The LENA cry detection model was developed in 2008 [lena_algorithm]
. The original model was GMM-HMM using various acoustic features, including mel-frequency cepstrum features, perceptual minimum variance features, and distortionless response spectral subband centroids. The use of deep neural nets for audio classification is known to greatly improve model accuracy[CNN_audioset] and thus it is not surprising our model achieved better performance.
The baseline model published in Interspeech 2019 [Interspeech2019]
also leveraged the computational power of deep neural nets to extract features from mel-scaled spectrograms. However, our model differs in important ways. In particular, the interspeech model used an autoencoder to derive features from mel-scaled spectrograms and SVM for classification. They also trained 2 additional feature sets, ComParE Acoustic Feature Set and Bag-of-Audio-Words, totaling over 6000 features, separately with SVMs and fused the results using majority voting.
By contrast, we performed supervised training on our dataset using AlexNet to extract deep spectrum features, which gave us a more customized and targeted representation for detecting infant distress sounds. Using the AlexNet predictions alone, our testing data F1 score was 0.561 (std: 0.189; precision 0.532 (std: 0.209), recall 0.652 (std: 0.128). Additionally, we paired these deep spectrum features with additional acoustic features and combined these features in a secondary round of supervised learning with an SVM model, further increasing our F1 score to 0.597. However, given that the Alexnet output alone provided us withit appears that the supervised CNN training was contributed most substantially to the increased performance of our model.
Indeed, given that the challenge data reports that their complete dataset (including development and test set) comprises 11k vocalizations with a modal duration of 400 ms, we estimate that they may have as little as 1.256 hours of total infant vocalizations. By contrast, our training dataset alone had 7.9 hours of annotated cry data before data augmentation, and our testing set had 17.935 hours. This suggests that model performance in real-world audio classification tasks can be greatly improved by collecting and annotating larger datasets which can be leveraged for supervised models [moreData_2009].

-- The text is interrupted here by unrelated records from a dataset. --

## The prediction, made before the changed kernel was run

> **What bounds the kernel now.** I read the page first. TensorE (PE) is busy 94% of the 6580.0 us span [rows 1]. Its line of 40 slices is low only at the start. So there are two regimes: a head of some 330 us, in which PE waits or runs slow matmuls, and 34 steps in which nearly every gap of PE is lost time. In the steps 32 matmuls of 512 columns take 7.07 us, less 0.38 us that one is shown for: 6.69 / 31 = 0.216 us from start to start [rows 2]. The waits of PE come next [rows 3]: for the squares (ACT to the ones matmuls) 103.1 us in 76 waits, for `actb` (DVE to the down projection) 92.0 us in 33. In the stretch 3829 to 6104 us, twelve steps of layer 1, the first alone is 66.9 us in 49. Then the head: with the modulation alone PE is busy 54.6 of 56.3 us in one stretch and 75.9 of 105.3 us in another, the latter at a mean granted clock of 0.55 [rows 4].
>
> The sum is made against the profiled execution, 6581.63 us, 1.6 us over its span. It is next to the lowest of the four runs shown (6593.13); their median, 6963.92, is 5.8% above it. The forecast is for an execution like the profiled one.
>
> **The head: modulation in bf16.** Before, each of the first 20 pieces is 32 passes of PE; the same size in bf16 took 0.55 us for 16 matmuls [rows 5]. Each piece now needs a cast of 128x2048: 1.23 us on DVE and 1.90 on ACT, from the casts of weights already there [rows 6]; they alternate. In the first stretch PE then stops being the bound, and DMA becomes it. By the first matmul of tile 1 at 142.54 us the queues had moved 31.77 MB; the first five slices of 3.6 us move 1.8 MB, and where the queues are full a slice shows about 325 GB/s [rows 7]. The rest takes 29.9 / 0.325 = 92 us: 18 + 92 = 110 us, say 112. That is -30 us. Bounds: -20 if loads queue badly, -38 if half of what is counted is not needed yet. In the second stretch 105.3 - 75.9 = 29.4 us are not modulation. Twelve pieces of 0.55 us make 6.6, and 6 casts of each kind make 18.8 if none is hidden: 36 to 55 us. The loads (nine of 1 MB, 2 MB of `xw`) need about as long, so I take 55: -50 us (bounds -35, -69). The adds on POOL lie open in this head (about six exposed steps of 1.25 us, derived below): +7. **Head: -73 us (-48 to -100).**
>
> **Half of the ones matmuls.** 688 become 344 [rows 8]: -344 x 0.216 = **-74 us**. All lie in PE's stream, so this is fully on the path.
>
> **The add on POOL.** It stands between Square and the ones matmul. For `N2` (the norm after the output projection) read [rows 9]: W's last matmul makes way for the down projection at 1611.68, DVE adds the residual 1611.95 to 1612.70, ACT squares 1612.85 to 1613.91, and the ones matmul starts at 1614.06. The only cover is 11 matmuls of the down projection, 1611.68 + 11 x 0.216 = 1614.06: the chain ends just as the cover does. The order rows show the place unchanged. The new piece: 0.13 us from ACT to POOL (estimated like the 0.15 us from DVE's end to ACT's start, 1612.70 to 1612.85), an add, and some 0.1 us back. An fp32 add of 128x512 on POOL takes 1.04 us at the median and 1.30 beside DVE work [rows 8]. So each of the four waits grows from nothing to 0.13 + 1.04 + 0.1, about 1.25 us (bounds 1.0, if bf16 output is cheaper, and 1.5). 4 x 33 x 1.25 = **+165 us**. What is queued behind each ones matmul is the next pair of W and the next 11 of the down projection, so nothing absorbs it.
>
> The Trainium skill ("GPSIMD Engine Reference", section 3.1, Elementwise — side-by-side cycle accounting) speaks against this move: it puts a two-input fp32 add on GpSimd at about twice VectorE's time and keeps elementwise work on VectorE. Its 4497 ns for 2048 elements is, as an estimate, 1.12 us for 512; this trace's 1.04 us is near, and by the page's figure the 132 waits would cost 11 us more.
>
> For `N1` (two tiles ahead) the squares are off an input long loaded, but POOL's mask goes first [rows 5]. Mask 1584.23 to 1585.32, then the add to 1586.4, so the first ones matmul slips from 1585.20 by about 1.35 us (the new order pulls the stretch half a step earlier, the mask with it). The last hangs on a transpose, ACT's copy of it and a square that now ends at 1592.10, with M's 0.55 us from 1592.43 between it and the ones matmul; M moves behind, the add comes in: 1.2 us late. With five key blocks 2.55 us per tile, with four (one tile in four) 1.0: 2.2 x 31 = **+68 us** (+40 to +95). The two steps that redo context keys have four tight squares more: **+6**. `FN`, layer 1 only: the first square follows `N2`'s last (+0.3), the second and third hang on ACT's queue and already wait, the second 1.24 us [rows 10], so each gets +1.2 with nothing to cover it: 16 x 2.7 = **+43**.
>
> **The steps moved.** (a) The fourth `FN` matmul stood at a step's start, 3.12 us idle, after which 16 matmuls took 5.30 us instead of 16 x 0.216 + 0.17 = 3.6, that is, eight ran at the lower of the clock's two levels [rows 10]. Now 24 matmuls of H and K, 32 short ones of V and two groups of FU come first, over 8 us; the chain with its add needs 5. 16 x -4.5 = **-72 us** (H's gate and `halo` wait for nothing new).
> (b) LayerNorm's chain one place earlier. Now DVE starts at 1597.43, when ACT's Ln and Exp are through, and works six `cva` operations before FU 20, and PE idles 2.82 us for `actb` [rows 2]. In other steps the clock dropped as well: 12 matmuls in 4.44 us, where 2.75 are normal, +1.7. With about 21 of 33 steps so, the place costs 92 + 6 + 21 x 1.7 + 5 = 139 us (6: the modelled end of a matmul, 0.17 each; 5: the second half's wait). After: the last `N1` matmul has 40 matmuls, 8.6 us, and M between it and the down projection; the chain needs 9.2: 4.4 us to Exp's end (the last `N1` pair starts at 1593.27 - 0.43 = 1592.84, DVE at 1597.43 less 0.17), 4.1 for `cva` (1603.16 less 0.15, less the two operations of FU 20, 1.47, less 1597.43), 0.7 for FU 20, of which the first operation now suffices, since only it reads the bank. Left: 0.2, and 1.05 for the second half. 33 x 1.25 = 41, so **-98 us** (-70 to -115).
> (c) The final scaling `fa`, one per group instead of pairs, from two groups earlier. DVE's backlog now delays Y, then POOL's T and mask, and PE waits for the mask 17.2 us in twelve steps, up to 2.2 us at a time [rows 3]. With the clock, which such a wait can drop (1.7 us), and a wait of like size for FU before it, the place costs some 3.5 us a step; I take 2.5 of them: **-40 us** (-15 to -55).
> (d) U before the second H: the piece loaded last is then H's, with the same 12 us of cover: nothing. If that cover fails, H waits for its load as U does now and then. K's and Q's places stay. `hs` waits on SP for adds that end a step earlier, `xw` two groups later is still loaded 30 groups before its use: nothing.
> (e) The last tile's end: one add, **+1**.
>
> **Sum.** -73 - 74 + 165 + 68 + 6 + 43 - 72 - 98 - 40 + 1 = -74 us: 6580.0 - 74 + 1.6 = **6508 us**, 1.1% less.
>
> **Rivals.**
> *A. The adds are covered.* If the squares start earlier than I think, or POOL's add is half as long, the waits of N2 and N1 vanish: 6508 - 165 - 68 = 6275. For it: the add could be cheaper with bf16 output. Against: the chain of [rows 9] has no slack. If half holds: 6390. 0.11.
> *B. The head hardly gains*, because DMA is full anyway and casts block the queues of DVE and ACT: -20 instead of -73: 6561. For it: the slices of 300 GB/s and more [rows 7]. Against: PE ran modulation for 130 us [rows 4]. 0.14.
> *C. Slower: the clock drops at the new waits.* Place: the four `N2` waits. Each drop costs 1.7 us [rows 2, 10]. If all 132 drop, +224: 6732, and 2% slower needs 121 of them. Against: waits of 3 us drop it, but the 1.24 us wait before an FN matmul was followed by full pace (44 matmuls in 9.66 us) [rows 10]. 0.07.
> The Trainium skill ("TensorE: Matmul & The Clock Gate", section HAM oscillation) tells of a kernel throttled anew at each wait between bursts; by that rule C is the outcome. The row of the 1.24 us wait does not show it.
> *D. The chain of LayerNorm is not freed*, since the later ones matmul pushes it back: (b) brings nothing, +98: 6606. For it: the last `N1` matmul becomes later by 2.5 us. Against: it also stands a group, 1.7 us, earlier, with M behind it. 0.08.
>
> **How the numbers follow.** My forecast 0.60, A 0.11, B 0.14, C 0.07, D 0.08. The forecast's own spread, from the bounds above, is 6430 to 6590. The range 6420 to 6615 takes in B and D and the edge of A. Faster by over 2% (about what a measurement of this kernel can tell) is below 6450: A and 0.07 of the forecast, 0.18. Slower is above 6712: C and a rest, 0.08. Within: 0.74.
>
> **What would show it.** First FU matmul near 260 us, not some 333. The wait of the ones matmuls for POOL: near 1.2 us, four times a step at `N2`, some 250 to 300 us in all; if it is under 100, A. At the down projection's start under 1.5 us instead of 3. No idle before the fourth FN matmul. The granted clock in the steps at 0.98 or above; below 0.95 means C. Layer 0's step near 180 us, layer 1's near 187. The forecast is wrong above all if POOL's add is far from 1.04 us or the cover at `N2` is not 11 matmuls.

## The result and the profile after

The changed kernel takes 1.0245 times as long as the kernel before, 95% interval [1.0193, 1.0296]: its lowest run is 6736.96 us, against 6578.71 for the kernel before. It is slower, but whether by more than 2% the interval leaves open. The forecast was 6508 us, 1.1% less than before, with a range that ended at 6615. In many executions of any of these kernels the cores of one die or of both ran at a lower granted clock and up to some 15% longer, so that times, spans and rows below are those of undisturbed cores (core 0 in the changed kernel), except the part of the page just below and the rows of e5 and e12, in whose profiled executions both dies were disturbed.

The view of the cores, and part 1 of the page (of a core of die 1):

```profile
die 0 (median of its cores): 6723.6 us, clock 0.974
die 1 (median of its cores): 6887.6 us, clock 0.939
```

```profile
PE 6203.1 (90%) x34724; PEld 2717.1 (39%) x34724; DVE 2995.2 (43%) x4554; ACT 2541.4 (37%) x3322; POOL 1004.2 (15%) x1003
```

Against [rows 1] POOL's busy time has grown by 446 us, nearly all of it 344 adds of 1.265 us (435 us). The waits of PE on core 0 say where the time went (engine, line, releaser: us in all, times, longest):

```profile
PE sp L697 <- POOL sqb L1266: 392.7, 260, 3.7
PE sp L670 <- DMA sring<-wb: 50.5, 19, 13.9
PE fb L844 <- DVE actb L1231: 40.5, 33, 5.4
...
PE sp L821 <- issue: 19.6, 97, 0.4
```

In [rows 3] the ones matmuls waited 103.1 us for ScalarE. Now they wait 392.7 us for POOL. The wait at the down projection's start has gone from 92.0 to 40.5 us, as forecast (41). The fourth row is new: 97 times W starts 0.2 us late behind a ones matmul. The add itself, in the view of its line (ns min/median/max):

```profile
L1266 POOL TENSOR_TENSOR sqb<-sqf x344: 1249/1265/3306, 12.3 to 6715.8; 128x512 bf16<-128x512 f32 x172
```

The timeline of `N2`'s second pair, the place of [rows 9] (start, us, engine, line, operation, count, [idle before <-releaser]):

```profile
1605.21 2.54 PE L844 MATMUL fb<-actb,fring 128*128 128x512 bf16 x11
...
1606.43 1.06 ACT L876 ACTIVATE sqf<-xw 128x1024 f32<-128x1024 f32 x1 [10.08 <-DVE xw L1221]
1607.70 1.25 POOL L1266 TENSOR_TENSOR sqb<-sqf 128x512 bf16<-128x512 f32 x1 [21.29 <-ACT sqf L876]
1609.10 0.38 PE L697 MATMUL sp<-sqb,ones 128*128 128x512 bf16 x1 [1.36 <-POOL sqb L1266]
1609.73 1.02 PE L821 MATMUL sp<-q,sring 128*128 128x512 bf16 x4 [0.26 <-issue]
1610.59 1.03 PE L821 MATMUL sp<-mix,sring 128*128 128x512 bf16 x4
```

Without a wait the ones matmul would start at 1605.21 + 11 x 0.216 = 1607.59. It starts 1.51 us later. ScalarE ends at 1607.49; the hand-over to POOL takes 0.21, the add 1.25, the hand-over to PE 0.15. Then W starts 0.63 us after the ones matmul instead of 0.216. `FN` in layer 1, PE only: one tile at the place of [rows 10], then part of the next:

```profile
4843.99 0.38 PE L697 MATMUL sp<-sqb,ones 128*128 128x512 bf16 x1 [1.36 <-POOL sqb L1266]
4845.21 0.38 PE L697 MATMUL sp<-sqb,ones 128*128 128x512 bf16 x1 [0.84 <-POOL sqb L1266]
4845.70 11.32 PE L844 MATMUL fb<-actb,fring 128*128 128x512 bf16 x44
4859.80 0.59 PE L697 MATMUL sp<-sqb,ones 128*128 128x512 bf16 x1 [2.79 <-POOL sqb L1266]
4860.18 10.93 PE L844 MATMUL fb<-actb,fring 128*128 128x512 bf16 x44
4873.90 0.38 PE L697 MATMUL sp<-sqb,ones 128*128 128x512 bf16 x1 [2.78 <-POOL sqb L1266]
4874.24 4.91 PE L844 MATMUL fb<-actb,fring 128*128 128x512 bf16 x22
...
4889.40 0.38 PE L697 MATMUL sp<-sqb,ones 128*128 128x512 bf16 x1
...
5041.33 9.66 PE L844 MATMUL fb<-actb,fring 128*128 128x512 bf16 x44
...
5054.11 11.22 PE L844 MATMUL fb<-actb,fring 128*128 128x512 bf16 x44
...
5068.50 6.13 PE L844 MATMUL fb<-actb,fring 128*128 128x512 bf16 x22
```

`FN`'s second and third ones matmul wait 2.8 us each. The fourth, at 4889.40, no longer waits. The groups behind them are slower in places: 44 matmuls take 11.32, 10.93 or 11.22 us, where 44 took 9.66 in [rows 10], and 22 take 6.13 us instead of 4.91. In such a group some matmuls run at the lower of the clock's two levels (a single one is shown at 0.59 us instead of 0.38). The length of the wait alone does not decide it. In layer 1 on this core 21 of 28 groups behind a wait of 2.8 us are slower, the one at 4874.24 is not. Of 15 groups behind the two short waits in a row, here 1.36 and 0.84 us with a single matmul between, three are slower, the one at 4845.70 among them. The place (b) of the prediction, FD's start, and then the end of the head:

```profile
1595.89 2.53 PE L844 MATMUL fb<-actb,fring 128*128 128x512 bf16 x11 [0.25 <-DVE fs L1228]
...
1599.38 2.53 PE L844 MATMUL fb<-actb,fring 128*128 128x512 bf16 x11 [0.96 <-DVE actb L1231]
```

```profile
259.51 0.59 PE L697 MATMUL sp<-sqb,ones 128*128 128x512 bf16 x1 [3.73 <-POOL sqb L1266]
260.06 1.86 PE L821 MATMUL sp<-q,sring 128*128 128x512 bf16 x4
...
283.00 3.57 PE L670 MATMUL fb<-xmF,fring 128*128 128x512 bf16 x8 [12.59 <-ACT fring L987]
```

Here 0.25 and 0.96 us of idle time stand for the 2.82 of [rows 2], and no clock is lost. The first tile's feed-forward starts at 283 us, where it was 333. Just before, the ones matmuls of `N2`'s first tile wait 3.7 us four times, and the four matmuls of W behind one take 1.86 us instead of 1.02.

Auditory behavior detection and classification models are typically developed with small convenience samples in clean laboratory settings [10.1145/2638728.2641306], [garcia2017speaker], meaning their performance deteriorates in real-world conditions [alameda2019multimodal]. In this paper we present a model combining deep spectrum features and acoustic features that detects and classifies infant distress in messy real-world data collected via a wearable audio recorder in continuous home recording conditions. Our accuracy improves upon performance of both state-of-the-art and state-of-practice distress classification models, with impressive improvements in F1 scores relative to these models.

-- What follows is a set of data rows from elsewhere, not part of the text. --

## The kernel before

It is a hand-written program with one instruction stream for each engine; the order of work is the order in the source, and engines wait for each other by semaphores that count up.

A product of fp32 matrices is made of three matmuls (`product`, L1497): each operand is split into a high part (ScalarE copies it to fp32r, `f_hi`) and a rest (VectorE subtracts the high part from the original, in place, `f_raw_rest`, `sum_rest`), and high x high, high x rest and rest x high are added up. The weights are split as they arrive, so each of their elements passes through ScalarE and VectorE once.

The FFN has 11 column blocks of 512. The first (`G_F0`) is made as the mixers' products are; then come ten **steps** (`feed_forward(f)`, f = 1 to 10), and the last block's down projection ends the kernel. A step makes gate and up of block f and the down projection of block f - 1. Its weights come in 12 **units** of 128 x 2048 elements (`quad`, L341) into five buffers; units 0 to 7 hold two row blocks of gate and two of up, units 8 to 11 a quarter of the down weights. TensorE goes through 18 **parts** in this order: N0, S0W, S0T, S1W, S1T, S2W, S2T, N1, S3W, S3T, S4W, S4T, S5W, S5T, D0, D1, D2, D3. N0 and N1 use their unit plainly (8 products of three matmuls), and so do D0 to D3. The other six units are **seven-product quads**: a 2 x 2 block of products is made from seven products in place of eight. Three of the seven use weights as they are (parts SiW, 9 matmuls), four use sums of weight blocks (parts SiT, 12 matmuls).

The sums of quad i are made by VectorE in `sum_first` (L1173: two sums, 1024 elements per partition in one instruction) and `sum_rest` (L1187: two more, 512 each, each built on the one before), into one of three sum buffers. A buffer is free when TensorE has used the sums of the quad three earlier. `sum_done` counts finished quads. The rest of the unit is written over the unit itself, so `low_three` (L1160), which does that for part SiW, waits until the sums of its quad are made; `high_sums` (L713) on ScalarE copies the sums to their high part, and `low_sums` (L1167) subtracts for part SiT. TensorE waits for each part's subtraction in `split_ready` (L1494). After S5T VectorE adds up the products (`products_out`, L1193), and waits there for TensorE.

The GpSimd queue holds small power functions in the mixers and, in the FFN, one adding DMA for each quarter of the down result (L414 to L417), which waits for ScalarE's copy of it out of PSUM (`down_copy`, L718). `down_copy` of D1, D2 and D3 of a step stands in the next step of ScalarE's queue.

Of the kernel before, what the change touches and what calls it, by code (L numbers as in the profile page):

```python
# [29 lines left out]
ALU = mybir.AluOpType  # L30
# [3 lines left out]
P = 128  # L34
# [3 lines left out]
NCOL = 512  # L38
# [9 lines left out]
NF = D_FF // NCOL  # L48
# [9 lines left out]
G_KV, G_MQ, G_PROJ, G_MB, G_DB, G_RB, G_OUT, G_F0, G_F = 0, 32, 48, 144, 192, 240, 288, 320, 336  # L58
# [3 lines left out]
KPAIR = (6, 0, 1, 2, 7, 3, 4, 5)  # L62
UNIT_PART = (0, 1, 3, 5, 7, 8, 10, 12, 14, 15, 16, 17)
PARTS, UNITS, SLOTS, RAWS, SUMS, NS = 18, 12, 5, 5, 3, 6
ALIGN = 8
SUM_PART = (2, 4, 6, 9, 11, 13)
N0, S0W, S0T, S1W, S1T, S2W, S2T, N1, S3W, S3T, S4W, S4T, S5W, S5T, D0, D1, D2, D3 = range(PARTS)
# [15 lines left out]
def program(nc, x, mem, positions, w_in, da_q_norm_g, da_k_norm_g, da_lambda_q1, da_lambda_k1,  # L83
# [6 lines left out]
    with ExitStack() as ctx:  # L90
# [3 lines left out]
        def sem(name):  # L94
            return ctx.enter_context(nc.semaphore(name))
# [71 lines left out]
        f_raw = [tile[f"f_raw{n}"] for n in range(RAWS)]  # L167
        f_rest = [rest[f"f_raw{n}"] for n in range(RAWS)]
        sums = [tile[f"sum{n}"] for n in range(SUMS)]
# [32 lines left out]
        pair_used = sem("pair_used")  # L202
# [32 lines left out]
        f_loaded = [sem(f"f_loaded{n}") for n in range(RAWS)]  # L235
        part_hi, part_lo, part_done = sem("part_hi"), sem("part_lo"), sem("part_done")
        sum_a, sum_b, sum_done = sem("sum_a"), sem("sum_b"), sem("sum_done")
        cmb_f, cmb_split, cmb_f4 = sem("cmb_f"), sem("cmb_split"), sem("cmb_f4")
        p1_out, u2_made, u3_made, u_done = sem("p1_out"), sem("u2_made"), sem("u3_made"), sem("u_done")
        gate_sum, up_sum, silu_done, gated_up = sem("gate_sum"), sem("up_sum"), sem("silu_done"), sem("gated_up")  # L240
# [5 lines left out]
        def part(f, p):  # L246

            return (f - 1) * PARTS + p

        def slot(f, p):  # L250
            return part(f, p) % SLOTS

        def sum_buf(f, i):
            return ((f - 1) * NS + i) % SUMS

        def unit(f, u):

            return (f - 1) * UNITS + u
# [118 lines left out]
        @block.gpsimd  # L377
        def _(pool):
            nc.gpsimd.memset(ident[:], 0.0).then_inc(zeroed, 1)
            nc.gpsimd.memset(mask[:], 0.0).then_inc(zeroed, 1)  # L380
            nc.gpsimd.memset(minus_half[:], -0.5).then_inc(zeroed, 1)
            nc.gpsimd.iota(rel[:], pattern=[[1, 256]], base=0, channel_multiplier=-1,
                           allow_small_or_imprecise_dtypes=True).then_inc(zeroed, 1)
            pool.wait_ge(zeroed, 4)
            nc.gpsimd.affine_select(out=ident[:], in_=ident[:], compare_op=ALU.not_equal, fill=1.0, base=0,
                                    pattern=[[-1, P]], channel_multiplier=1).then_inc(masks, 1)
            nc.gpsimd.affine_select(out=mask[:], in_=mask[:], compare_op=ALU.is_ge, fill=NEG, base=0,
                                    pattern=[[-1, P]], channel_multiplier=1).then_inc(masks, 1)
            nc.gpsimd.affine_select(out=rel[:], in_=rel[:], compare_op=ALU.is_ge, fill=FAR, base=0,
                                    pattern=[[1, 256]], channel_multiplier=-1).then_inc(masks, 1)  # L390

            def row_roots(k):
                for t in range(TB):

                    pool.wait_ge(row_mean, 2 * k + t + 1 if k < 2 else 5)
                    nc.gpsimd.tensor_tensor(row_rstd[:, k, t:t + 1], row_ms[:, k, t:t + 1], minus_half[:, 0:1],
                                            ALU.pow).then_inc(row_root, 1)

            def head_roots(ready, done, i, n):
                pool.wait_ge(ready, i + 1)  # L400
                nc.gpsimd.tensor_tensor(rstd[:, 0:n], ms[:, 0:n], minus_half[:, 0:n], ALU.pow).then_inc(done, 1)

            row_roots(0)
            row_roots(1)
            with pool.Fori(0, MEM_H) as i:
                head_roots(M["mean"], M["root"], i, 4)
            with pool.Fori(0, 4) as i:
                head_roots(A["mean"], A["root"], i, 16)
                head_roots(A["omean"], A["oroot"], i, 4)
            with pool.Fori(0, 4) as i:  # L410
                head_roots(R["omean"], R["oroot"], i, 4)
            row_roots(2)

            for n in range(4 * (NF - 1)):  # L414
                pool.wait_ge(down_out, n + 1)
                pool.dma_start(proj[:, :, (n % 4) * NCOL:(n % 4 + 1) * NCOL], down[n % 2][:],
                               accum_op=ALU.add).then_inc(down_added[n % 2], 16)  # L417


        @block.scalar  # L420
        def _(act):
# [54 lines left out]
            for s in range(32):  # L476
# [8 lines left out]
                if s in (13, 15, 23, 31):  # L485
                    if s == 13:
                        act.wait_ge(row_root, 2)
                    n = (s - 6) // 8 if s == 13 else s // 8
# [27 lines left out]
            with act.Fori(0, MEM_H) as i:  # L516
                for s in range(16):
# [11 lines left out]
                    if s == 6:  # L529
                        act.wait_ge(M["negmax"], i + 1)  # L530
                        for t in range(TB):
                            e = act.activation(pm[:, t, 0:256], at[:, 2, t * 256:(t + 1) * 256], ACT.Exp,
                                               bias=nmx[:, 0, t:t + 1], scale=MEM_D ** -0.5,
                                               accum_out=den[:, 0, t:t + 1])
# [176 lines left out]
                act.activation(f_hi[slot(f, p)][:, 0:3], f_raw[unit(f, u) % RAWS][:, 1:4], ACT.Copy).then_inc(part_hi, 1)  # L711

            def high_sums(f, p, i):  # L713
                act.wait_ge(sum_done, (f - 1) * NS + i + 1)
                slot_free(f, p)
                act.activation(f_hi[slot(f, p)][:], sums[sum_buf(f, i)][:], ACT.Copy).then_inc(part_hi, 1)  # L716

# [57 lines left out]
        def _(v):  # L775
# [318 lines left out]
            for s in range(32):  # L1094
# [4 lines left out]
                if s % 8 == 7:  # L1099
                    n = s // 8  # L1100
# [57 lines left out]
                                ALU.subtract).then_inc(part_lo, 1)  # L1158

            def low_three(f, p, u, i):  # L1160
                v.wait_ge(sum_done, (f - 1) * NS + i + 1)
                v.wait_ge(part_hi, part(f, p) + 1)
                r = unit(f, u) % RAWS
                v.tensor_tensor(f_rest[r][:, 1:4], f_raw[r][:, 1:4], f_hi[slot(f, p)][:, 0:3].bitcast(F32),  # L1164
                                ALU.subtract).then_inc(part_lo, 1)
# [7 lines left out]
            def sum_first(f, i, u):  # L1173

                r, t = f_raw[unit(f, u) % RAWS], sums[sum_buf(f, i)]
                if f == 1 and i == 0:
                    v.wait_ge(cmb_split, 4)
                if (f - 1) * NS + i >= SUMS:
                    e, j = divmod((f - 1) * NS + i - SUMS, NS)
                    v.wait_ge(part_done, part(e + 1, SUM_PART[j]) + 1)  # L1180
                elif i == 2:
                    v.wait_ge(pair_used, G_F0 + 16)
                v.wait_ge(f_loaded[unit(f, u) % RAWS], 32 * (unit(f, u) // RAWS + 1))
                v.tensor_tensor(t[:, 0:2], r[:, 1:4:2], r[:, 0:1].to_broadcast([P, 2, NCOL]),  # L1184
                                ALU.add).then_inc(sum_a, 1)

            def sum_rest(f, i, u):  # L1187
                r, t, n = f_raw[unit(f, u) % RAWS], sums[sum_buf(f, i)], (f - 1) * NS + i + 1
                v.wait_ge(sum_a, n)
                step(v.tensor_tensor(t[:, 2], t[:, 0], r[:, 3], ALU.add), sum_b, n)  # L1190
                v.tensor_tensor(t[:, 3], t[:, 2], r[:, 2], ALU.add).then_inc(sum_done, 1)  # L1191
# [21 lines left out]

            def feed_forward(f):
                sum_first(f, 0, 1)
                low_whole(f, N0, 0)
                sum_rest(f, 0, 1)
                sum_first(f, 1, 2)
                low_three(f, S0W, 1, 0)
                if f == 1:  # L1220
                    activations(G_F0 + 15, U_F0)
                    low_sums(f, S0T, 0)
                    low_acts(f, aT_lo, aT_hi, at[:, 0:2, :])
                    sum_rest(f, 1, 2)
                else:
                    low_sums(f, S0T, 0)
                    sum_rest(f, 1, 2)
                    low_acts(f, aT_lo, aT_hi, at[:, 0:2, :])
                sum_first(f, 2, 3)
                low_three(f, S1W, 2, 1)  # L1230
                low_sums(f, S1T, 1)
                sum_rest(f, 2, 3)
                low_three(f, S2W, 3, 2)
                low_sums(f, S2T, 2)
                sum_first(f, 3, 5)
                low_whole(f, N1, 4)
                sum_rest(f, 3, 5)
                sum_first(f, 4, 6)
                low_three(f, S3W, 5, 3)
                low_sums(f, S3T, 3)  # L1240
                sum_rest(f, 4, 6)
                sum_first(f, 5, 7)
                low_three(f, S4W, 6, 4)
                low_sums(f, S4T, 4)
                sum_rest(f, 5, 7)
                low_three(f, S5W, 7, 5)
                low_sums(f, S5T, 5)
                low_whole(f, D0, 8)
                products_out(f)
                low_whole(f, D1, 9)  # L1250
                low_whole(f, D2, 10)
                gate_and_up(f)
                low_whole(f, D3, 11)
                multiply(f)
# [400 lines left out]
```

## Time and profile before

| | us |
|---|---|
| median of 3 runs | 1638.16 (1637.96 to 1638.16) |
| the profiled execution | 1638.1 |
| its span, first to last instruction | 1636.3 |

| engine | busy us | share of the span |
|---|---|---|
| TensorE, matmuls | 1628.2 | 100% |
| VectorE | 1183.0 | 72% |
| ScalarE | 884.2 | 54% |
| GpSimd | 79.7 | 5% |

This work was supported by NIMH K01 Award (1K01MH111957‐01A1) as well as a generous start-up package from The University of Texas at Austin to Kaya de Barbaro. We thank all of the families for their participation in our study as well as all of our student research assistants for the work to complete all of the annotations. In particular we thank Nina Nariman and Brooke Benson for their work managing the coding team to annotate our training and testing datasets.